ABOUT THIS TASK:
Given the material below, return only the lines starting at the line with "5. Values in" and ending at the line with "6. The moved", exactly as they appear.

══ INFORMATION SHOWN ══

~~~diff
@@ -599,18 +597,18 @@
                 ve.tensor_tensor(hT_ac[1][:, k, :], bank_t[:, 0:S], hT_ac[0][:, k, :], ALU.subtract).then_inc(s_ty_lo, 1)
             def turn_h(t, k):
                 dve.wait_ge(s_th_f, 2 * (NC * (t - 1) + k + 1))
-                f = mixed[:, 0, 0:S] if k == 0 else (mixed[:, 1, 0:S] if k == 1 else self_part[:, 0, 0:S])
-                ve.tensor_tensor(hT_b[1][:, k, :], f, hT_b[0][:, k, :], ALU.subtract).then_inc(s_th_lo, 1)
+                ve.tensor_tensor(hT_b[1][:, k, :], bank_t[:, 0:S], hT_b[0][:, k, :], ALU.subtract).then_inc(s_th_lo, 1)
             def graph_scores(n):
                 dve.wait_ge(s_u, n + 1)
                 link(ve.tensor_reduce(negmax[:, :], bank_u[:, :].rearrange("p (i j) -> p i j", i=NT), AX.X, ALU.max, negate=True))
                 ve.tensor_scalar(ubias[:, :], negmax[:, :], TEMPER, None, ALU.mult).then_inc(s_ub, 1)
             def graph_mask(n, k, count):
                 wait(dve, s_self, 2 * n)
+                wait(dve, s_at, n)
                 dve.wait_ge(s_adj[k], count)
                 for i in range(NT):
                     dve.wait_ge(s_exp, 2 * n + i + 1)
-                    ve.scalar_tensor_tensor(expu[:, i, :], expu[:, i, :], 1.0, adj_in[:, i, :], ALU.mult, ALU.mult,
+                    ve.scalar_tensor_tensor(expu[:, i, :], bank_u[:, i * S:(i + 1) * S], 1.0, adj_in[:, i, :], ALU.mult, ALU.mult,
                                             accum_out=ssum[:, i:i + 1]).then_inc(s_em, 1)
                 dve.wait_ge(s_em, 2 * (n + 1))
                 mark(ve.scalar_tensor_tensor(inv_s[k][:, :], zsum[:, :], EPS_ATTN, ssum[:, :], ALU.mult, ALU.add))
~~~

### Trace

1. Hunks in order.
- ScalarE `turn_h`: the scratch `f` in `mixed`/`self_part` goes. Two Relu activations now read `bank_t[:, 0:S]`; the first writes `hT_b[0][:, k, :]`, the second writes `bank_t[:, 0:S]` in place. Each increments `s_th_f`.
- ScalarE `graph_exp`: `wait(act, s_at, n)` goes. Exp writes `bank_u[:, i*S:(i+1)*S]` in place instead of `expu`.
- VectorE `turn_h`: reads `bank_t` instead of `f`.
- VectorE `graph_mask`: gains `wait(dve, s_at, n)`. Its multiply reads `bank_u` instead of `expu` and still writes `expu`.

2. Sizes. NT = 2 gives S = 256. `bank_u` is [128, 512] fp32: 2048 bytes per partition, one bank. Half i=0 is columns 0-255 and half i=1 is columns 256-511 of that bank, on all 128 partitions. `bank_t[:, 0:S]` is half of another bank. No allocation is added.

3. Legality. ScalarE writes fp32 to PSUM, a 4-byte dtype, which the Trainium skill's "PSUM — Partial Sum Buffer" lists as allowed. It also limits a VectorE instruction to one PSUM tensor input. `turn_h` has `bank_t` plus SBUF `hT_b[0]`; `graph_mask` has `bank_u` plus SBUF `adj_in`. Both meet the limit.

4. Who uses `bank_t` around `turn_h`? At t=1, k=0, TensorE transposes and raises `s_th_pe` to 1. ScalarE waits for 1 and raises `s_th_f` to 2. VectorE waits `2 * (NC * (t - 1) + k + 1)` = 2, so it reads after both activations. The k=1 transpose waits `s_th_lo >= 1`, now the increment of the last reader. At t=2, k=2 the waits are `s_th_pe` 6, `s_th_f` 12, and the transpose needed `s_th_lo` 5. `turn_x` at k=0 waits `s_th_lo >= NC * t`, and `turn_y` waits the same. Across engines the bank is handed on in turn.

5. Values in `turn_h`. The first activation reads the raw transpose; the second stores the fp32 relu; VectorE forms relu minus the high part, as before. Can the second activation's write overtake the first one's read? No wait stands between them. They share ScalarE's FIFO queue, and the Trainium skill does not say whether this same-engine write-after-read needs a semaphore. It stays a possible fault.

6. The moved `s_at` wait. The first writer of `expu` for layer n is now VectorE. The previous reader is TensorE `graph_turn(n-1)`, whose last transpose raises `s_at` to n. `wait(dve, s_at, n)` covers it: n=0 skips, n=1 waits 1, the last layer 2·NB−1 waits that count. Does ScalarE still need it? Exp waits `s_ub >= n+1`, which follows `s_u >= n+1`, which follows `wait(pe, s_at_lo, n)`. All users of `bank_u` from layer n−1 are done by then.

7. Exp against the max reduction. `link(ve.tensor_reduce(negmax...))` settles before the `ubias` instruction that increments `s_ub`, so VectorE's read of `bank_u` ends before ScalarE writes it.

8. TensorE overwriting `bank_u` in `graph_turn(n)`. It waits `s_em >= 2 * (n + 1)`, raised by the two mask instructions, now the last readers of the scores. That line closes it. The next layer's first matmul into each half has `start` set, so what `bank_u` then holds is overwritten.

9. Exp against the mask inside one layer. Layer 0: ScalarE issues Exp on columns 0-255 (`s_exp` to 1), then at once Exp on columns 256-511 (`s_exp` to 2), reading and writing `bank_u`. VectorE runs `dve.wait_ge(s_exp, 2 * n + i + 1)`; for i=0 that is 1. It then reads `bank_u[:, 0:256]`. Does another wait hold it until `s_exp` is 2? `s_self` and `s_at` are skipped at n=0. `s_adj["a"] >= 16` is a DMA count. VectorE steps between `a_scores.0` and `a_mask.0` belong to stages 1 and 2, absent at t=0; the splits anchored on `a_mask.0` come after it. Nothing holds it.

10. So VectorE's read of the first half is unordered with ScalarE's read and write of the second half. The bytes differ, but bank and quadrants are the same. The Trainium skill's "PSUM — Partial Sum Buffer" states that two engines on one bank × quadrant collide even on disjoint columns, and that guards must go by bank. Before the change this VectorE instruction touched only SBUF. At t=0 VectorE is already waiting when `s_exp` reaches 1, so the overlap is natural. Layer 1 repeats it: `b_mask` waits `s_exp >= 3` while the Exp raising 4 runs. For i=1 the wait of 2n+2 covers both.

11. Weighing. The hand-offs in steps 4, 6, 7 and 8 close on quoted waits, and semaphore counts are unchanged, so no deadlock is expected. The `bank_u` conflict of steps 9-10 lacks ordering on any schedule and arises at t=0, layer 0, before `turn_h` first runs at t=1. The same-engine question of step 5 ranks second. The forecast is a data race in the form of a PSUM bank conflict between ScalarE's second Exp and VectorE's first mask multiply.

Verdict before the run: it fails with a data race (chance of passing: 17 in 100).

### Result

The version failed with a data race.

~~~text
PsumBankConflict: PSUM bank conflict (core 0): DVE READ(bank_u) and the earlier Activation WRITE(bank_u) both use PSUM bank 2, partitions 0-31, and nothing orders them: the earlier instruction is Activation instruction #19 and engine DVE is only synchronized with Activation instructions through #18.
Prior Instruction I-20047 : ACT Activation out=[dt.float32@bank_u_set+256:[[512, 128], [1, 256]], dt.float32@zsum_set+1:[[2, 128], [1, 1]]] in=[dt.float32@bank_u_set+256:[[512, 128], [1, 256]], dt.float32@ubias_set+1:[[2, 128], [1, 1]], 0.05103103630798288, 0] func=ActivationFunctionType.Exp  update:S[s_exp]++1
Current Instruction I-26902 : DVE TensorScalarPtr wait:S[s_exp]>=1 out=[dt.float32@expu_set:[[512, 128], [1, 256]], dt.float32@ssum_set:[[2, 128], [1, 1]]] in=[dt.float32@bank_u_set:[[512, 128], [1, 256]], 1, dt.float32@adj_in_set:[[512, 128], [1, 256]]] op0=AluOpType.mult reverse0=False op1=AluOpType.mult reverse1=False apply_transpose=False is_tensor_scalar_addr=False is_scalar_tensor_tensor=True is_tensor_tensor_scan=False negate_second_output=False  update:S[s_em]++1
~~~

═══

TASK ANSWER:
5. Values in `turn_h`. The first activation reads the raw transpose; the second stores the fp32 relu; VectorE forms relu minus the high part, as before. Can the second activation's write overtake the first one's read? No wait stands between them. They share ScalarE's FIFO queue, and the Trainium skill does not say whether this same-engine write-after-read needs a semaphore. It stays a possible fault.

6. The moved `s_at` wait. The first writer of `expu` for layer n is now VectorE. The previous reader is TensorE `graph_turn(n-1)`, whose last transpose raises `s_at` to n. `wait(dve, s_at, n)` covers it: n=0 skips, n=1 waits 1, the last layer 2·NB−1 waits that count. Does ScalarE still need it? Exp waits `s_ub >= n+1`, which follows `s_u >= n+1`, which follows `wait(pe, s_at_lo, n)`. All users of `bank_u` from layer n−1 are done by then.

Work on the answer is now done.